Вступление Киева в православный славянский мир не было ознаменовано серьезными противоречиями, но местные традиции, хотя и без решительного сопротивления христиано-византийской культуре, постепенно и незаметно определяли направление Рождающейся цивилизации. Литература, искусство, мораль и право черпали без ограничений, как бы в благочестивом смирении, наследие византийского христианства, но их корни продолжали питаться прежними соками из плодородной почвы местной традиции.
СТЕПЬ
Темы, образы, стиль древнейшей русской литературы относят читателя не только к славяно-византийским и местным источникам, но также в раскинувшийся на Восток мир степей, населенных кочевниками. Степь была царством жизни изменчивой и безграничной. Ее закон начинался там, где Киев не построил защитных крепостей, где люди не жили стабильными группами, защищенными христианской Русью, а постоянно передвигались и менялись, как и судьбы воинов — сегодня в поисках добычи, завтра подталкиваемые человеческим морем с другой стороны Волги. Во времена Владимира приток из степи приносил на гряду твердынь русских крепостей волны черных клобуков и печенегов. Печенеги совершали жестокие набеги и часто отсекали на юге путь к Черному морю и Византии. Иногда их набеги направлялись из Константинополя самим императором для реализации хитроумных политических планов. Затем в начале XI в. между Волгой и Днепром широко распространились куманы, которых летописи и русские песни запечатлели под именем «половцев». Куманы теснили печенегов к Дунаю и все более подвергали опасности земли Руси. Киевские князья сражались против них на своих границах, ставших отныне границами христианской Европы, и пытались даже вторгаться в их владения. В этой борьбе Русь задействовала лучшую часть своих войск и проводила проверку собственной административной системы. Русские князья начали политику ассимиляции по отношению к разным кочующим народам, чтобы направить их против сильного врага. Христианская Русь переживала наиболее драматические часы, когда ее сыновья шли конным походом на Дон, сетуя на раздоры полководцев, и многие голоса требовали тогда более прочного единства страны. Степь в эпохи наибольшей угрозы куманов стала символом судьбы. Русские начали чувствовать себя оплотом веры и хранителями некой миссии. Мир «половцев» владел мыслями правителей, воинов, священнослужителей, и русское христианство видело в борьбе со степью свой «крестовый поход».
РАСЦВЕТ И УПАДОК КИЕВА
Могущество Киевского государства, раскинувшегося на обширнейшей территории, было непродолжительным. Междоусобицы князей, все менее подвластных материнскому городу Киеву, привели, чуть более века спустя после обращения Владимира, к политической раздробленности, которая одновременно замедлила культурное объединение Руси. Уже после смерти Владимира борьба за право наследования положила начало печальному периоду братоубийственных войн. Победителем из нее вышел Ярослав, князь Новгорода, но с его вступлением в Киев и последующим усилением центральной власти (1019-1054 г.) не прекратилась борьба за независимость разных городов и иноземные вторжения. Его главный соперник, Святополк, после того как был запятнан кровью братьев Бориса и Глеба (быстро приобретших ореол мучеников, почитаемых русским христианством), обратился за помощью к Болеславу Храброму, властителю Польши, и, наконец, заключил союз с печенегами.
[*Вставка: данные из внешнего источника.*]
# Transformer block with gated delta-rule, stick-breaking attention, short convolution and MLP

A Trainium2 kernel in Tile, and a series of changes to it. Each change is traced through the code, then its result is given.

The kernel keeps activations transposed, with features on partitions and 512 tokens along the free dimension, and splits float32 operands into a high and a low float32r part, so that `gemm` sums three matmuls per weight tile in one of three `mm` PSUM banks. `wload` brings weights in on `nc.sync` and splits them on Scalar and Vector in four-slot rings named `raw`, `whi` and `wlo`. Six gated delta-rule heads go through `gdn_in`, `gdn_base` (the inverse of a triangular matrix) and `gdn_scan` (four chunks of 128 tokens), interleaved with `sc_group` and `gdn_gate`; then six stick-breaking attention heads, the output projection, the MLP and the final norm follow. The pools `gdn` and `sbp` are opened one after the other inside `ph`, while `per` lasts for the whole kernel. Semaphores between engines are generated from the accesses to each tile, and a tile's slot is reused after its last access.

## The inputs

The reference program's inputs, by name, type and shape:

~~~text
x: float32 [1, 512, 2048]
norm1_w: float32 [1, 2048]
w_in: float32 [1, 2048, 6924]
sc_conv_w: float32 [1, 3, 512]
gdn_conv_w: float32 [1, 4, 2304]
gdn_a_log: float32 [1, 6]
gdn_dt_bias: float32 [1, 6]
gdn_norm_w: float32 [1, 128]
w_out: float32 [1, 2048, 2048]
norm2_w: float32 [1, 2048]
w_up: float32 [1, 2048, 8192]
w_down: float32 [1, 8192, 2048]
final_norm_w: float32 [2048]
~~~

Эпоха Ярослава, прозванного Мудрым, безусловно, в большей мере, нежели эпоха Владимира, положила начало самостоятельной культуре Руси. Об этом князе летописная память передала потомкам, что «книгамъ прилежа, и почитая е часто в нощи и въ дне. И собра писцъ многы и прекладаше от грекъ на словеньское писмо. И списаша книгы многы...»[7]. Ярослав стремился сделать из Церкви кирилло-мефодиевского обряда главный инструмент русской независимости и вопреки Византии пытался назначить славянского митрополита. Его замысел потерпел неудачу из-за энергичного противодействия константинопольской Церкви, которая поставила греческого митрополита, но плоды его политики все равно созревали. Русская Церковь продолжала попытки обрести независимость, и это придало ей существенное значение в развитии национальной культуры. Пока киевские князья боролись друг с другом, разрушая единство государства Владимира, идея русского христианства поддерживала жизнь и стремления к духовной солидарности всех членов Церкви славянского языка. В высший момент феодальной раздробленности продолжала жить вера в «землю Русскую», которая понималась как религиозно-языковая общность.